Lines with the string "mean" must each be copied from the listing.

=== Data shown ===
○ ○ ○ ○
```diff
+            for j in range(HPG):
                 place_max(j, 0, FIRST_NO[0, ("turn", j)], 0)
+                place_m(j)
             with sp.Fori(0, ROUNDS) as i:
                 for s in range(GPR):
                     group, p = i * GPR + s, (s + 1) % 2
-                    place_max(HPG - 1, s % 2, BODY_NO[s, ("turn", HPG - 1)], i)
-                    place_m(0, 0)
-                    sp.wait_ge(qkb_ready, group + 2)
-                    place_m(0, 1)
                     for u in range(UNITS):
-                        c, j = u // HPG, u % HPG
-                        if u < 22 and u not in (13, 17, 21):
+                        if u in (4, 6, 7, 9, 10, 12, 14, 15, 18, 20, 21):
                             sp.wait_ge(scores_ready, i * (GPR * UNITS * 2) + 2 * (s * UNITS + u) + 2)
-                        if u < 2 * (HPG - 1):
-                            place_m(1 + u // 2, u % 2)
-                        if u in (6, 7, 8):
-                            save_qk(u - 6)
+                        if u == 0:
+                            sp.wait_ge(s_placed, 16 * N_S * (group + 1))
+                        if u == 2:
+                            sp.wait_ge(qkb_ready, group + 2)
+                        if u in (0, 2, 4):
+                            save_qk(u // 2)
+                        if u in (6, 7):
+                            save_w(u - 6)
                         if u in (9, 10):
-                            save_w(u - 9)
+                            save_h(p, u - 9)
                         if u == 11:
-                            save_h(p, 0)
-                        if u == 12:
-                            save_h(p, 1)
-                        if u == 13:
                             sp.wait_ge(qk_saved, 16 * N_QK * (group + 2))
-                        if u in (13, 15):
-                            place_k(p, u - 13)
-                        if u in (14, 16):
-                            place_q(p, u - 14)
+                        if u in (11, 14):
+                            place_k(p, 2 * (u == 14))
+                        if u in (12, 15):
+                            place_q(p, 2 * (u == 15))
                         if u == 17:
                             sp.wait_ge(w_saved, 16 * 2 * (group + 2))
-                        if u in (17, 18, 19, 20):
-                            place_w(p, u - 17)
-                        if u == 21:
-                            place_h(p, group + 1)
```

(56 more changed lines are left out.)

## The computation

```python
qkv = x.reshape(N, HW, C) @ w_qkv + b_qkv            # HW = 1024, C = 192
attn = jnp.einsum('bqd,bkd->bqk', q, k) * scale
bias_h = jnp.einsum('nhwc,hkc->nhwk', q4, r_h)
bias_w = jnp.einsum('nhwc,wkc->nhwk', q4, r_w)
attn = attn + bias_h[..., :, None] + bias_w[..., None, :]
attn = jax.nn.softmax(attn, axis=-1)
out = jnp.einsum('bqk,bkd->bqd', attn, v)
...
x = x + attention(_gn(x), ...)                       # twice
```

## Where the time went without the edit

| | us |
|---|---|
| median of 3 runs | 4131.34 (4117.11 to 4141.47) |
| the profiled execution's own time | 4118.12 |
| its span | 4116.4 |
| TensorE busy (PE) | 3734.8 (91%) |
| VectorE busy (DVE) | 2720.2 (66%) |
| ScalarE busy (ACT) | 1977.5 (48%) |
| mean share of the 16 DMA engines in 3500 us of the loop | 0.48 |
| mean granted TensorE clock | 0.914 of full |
○ ○ ○ ○
=== Result of this exercise ===
| mean share of the 16 DMA engines in 3500 us of the loop | 0.48 |
| mean granted TensorE clock | 0.914 of full |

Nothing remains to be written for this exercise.